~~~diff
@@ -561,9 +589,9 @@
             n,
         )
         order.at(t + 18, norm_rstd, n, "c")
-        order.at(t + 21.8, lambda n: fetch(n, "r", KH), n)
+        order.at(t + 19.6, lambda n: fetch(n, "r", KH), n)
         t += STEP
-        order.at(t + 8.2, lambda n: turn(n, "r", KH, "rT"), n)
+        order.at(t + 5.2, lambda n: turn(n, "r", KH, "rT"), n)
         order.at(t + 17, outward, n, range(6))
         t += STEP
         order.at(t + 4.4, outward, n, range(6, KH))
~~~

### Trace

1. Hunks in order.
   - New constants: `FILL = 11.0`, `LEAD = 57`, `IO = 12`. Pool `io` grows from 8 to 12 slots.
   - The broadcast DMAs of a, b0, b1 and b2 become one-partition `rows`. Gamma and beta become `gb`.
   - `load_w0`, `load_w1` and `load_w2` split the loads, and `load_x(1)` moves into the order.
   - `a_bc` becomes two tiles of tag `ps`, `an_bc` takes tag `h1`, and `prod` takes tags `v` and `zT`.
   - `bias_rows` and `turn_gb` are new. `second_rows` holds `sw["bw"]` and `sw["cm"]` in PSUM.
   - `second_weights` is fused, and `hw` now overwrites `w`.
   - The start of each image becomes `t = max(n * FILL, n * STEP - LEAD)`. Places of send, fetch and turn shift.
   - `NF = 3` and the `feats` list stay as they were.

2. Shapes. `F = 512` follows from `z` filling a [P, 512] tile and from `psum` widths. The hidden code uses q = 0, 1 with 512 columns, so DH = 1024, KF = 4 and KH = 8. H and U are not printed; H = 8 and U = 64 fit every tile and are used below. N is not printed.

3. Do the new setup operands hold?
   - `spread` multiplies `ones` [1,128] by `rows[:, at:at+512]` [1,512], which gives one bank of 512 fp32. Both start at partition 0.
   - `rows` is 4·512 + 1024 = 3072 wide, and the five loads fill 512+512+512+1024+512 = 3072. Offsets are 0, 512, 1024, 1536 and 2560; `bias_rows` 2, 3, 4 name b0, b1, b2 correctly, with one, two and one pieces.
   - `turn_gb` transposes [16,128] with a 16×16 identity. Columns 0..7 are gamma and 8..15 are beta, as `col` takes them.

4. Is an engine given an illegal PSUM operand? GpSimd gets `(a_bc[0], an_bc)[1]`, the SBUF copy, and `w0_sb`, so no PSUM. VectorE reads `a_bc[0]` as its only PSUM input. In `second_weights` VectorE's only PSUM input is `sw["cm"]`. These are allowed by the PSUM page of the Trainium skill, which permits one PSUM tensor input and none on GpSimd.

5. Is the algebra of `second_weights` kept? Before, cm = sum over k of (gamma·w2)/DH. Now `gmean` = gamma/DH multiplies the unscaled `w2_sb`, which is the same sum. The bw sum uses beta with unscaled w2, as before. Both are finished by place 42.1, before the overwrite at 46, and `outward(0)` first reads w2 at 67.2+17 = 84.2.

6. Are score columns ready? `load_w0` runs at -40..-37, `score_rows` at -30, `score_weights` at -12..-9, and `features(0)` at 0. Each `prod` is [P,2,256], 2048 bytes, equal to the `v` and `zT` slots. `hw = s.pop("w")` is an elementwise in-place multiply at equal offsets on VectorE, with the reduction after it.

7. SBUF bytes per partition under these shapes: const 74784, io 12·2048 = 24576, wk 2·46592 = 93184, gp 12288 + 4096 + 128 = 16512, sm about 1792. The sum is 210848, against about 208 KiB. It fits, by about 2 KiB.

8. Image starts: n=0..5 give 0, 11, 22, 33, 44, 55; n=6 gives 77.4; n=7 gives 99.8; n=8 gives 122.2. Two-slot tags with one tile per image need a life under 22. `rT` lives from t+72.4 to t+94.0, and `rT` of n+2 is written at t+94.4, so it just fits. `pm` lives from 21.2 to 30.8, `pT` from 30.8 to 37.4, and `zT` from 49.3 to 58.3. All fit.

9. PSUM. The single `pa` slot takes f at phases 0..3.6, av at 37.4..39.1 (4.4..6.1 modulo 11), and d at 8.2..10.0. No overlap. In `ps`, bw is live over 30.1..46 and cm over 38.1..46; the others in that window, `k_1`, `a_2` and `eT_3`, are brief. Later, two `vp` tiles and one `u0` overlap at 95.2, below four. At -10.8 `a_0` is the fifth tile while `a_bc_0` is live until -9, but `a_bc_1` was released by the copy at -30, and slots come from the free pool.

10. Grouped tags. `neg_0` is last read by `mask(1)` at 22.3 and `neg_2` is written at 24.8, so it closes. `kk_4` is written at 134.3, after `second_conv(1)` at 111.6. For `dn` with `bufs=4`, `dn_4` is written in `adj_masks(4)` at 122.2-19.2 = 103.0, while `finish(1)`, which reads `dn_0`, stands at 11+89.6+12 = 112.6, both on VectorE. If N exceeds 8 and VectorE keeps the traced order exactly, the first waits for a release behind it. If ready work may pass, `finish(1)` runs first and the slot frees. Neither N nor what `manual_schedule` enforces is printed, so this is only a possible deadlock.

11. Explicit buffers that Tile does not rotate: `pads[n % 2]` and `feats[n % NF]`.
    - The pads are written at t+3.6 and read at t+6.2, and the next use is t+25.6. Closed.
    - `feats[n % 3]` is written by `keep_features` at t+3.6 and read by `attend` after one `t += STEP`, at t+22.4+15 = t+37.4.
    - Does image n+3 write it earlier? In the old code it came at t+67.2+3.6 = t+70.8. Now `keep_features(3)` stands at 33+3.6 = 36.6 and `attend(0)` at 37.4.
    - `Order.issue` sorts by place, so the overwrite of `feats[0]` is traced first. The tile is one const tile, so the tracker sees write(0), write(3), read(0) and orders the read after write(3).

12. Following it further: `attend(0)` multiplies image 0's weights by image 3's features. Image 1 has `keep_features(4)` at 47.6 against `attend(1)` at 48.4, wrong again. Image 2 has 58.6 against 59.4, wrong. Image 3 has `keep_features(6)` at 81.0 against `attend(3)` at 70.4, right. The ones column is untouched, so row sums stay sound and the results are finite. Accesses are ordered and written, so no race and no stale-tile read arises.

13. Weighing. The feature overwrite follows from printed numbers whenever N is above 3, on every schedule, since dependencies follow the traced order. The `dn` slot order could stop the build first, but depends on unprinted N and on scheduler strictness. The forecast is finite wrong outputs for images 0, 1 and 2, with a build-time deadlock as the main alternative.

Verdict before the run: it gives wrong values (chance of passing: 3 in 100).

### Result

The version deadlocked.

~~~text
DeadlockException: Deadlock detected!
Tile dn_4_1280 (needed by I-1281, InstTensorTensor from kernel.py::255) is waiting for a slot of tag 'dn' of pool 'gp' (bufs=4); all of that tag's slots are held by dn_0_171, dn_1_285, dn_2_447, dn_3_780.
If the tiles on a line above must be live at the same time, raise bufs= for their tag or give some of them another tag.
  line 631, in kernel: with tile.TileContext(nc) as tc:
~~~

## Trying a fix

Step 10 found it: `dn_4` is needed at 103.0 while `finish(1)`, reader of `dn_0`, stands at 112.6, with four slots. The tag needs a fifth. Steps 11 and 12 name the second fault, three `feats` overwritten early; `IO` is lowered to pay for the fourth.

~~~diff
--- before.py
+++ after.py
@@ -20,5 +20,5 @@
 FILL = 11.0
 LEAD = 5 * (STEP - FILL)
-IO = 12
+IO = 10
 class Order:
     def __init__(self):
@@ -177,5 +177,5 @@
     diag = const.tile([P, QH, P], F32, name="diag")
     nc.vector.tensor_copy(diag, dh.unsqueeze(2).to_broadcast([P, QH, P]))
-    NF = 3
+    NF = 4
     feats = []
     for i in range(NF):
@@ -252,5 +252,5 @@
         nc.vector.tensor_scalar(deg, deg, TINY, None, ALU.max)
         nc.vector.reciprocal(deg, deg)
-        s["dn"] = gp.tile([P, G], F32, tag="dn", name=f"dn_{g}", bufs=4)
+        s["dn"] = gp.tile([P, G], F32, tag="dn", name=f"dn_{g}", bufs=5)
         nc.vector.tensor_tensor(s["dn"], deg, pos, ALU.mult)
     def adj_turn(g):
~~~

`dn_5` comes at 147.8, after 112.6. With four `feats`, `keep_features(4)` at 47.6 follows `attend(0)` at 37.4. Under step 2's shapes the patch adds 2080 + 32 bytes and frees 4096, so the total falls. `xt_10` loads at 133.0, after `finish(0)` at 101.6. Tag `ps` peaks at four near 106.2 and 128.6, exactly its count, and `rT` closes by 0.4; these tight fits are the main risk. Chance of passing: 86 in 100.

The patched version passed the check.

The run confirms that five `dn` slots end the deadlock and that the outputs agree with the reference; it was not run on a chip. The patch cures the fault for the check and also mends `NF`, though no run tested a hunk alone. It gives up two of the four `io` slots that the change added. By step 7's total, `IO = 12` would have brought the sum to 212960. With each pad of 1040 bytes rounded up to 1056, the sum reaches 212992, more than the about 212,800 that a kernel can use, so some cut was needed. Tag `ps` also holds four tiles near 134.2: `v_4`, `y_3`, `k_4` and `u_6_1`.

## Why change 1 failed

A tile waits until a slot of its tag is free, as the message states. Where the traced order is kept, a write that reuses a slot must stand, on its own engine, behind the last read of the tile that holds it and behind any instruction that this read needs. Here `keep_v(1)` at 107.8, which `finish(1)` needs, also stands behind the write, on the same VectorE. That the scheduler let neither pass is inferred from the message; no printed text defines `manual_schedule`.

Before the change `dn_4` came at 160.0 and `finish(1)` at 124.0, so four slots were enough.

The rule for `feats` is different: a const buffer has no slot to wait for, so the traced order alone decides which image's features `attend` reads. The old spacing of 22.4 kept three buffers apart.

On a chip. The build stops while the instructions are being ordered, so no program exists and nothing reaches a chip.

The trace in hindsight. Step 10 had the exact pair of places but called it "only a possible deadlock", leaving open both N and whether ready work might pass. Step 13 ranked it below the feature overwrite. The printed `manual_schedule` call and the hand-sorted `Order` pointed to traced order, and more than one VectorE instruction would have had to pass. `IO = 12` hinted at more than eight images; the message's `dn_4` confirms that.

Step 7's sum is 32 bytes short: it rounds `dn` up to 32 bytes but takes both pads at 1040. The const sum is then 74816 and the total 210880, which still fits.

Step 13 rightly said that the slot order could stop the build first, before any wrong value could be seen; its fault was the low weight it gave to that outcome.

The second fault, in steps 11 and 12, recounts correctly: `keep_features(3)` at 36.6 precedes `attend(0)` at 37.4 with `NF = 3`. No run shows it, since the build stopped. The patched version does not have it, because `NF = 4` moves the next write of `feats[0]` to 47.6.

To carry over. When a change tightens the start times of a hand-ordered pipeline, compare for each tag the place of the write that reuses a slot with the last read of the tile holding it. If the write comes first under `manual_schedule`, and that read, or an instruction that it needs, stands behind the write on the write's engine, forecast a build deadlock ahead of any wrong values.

* * * *

> BRIEF
Could you restate word for word the lines above from the one containing "as they were." through the one containing "transposes [16,128] with", both included, and nothing else?

> EXERCISE SOLUTION
   - `NF = 3` and the `feats` list stay as they were.

2. Shapes. `F = 512` follows from `z` filling a [P, 512] tile and from `psum` widths. The hidden code uses q = 0, 1 with 512 columns, so DH = 1024, KF = 4 and KH = 8. H and U are not printed; H = 8 and U = 64 fit every tile and are used below. N is not printed.

3. Do the new setup operands hold?
   - `spread` multiplies `ones` [1,128] by `rows[:, at:at+512]` [1,512], which gives one bank of 512 fp32. Both start at partition 0.
   - `rows` is 4·512 + 1024 = 3072 wide, and the five loads fill 512+512+512+1024+512 = 3072. Offsets are 0, 512, 1024, 1536 and 2560; `bias_rows` 2, 3, 4 name b0, b1, b2 correctly, with one, two and one pieces.
   - `turn_gb` transposes [16,128] with a 16×16 identity. Columns 0..7 are gamma and 8..15 are beta, as `col` takes them.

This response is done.